Shock:, gender, and "What was sie thinking?"
I am currently reading Shock: social science fiction, by Joshua Newman. I quote the book:
Shock: uses genderless personal pronouns when the gender of a person - a character or a player - is unknown or irrelevant. In these cases, Shock: doesn't use "he", "his", "him", "himself", "she", "her", "herself" or "hers", using the pronouns favored by many contemporary gender theorists: "sie" "hir" "hirself", and "hirs". If this makes you uncomfortable, that's what a Shock is. If they don't, you'll feel right at home playing.It doesn't make me uncomfortable, but it does make for uncomfortable reading. Let's leave aside the question whether these gender neutral pronouns serve any worthy puprose, either in this game text or in general. What I want to say is something concerning this contemporary gender theorist: What on earth was sie thinking when sie decided that the German female pronoun "sie" was a spiffy choice for a gender-neutral English pronoun? How can anyone be supposed to read a text wherein this obviously non-English word appears and not have associations with the German word for "she"?
I know where you're coming from. Sie is an odd word in German, though - as I remember, it can also mean "you" or "they" - and that fact that it's used for different meanings in different contexts means its use in this context bothers me less.
ReplyDeleteI was generally surprised how little the use of "sie" in Shock annoyed me. Usually, it's exactly the sort of thing that would get in the way of me enjoying a book, but I found it was OK.
Graham
They should have asked a native German speaker before, if they really wanted a neutral pronoun.
ReplyDeleteThe way it is used in English (I'm in no position to decide whether sie is English or not) makes my internal grammar take it for female.
The funniest thing about this is that while I was writing Shock:, Ben Lehman and I got in a bar fight, broken bottles and all, over this matter.
ReplyDeleteI had three options that had any currency at all (and none of them are common):
• sHe (unpronounceable)
• zie (too kooky)
• sie (chosen because it looks and sounds like a word)
Here's the Wikipedia article on the subject. Note in particular the "Problems" section.
It was important to me that I take advantage of the strange, semantic-bending nature of gender-neutral pronouns for the book as a running example. So I had to choose between forms that someone, somewhere used. I wanted it to be backed up by some sort of fringe culture so it would have some sort of credibility. I settled on "sie" for the reasons above: it looks like a word.
Now: it sounds like a German word with a similar meaning?
Are you kidding?
The entire English language is like that.
We eat Gherkins, which are distinct from German pickles (mostly by being inferior), and Frankfurters. We read "books" about "knights".
(We also eat sausages and read volumes about cavaliers, but these words are all subtly different in meaning)
It's just the way English is. It's a language with Germanic roots. You're about 550 years late to complain about that.
The fact that this has been mentioned here (and a couple of other times — it's discussed on the glyphpress forum on the Forge, for instance) means that it does its job: it highlights social issues of gender and language.

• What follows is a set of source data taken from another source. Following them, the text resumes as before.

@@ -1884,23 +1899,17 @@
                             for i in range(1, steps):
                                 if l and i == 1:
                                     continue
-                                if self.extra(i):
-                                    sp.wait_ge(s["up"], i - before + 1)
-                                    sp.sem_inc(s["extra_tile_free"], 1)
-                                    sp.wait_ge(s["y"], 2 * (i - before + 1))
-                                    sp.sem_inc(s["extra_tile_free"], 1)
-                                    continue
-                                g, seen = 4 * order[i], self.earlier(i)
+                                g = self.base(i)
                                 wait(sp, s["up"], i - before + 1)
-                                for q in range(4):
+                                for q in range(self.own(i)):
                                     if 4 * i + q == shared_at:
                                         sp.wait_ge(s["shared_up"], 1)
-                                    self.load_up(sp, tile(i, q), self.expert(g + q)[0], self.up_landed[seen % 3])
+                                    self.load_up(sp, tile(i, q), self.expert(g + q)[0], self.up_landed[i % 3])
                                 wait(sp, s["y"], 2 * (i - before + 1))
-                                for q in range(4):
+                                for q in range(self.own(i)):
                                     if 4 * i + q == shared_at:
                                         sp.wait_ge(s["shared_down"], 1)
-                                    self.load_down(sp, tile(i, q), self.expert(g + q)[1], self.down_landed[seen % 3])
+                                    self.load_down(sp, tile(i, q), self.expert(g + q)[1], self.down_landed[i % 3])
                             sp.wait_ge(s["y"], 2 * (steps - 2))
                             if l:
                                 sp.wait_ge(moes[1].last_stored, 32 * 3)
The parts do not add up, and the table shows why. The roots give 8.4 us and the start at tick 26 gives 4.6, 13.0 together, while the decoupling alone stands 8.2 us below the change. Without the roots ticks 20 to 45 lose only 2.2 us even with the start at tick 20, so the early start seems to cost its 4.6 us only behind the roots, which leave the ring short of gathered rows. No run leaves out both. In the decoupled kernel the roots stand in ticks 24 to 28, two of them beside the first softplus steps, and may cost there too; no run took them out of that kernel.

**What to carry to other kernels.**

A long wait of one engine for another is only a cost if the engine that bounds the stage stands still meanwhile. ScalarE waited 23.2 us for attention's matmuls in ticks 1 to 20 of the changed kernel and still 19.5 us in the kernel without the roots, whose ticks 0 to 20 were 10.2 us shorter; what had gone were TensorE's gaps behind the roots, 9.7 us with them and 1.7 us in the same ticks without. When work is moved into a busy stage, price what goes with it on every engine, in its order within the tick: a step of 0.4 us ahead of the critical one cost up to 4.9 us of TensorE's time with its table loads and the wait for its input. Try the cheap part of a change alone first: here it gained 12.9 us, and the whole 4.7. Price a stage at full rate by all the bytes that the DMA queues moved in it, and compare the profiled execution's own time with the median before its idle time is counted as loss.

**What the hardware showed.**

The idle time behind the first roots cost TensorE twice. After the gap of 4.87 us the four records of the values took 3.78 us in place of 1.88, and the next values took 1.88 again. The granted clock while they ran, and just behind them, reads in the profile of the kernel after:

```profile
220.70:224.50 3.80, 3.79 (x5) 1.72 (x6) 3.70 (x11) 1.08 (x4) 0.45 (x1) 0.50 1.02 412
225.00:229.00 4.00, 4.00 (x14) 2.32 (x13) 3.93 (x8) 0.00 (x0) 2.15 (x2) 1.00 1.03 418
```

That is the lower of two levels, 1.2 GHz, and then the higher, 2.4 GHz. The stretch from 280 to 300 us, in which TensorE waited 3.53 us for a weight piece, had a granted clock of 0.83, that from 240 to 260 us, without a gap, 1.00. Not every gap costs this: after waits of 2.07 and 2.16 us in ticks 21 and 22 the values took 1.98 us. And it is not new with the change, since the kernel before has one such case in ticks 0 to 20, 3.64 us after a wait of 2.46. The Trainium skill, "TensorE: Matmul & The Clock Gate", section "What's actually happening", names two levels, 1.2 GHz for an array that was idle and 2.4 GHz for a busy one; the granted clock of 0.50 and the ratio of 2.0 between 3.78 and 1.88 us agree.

The practical problems with the form are real, but the cognitive dissonance is a desirable result for the purposes of the book.
You read books about knights, sure. But you don't read Bücher about Ritter, and you certainly wouldn't choose the word 'Buch' to be a neutral intermediate between 'book' and 'movie', would you? :)
ReplyDeleteThe problem is not that 'sie' is an English word that looks like a foreign word. I mean, "Coffee is good" looks a lot like "Kaffee ist gut" or "Koffie is goed", and this is not a problem at all.
What is a problem is that if you create a new term as an intermediate between two previous terms, you should not use a word that in a closely related language translates to one of those two previous terms.
Right.
ReplyDeleteI had a look at Wikipedia, too. What about "ey" or "thon"?
Those are beautiful words.
Now: it sounds like a German word with a similar meaning?
ReplyDeleteNo, not "similar", but the exact meaning you wish to avoid. The problem isn't that it's a real word, but it's the word you didn't want to use in the first place.
"Zie" is too kooky, but "hir" isn't?
"Ey" is maybe good; it's appropriate in length, pronounceable, and obviously a pronoun in context. "Thon" is totally kooky. It has a Greek root unlike the rest of our pronouns.
ReplyDeleteJasper, the concern that its foreign meaning is gendered is a valid concern.
"Hir" doesn't have any accepted alternates, as I understand it.
Victor, English uses foreign words to denote a different meaning from the literal translation all the time. We have "film noir" that means dark themes, but not literally black film, which I think would be interesting in only the most abstract, John Cage way. We live in "bungalows" which have little to do with actual Indian architecture. We write on "paper" that only very rarely is made of papyrus.
That said, maybe I'll use "ey" for v. 1.1. It certainly avoids this particular problem and it's more easily pronounceable (unlike "hir" which no one's used since Chaucer's time when it meant "her").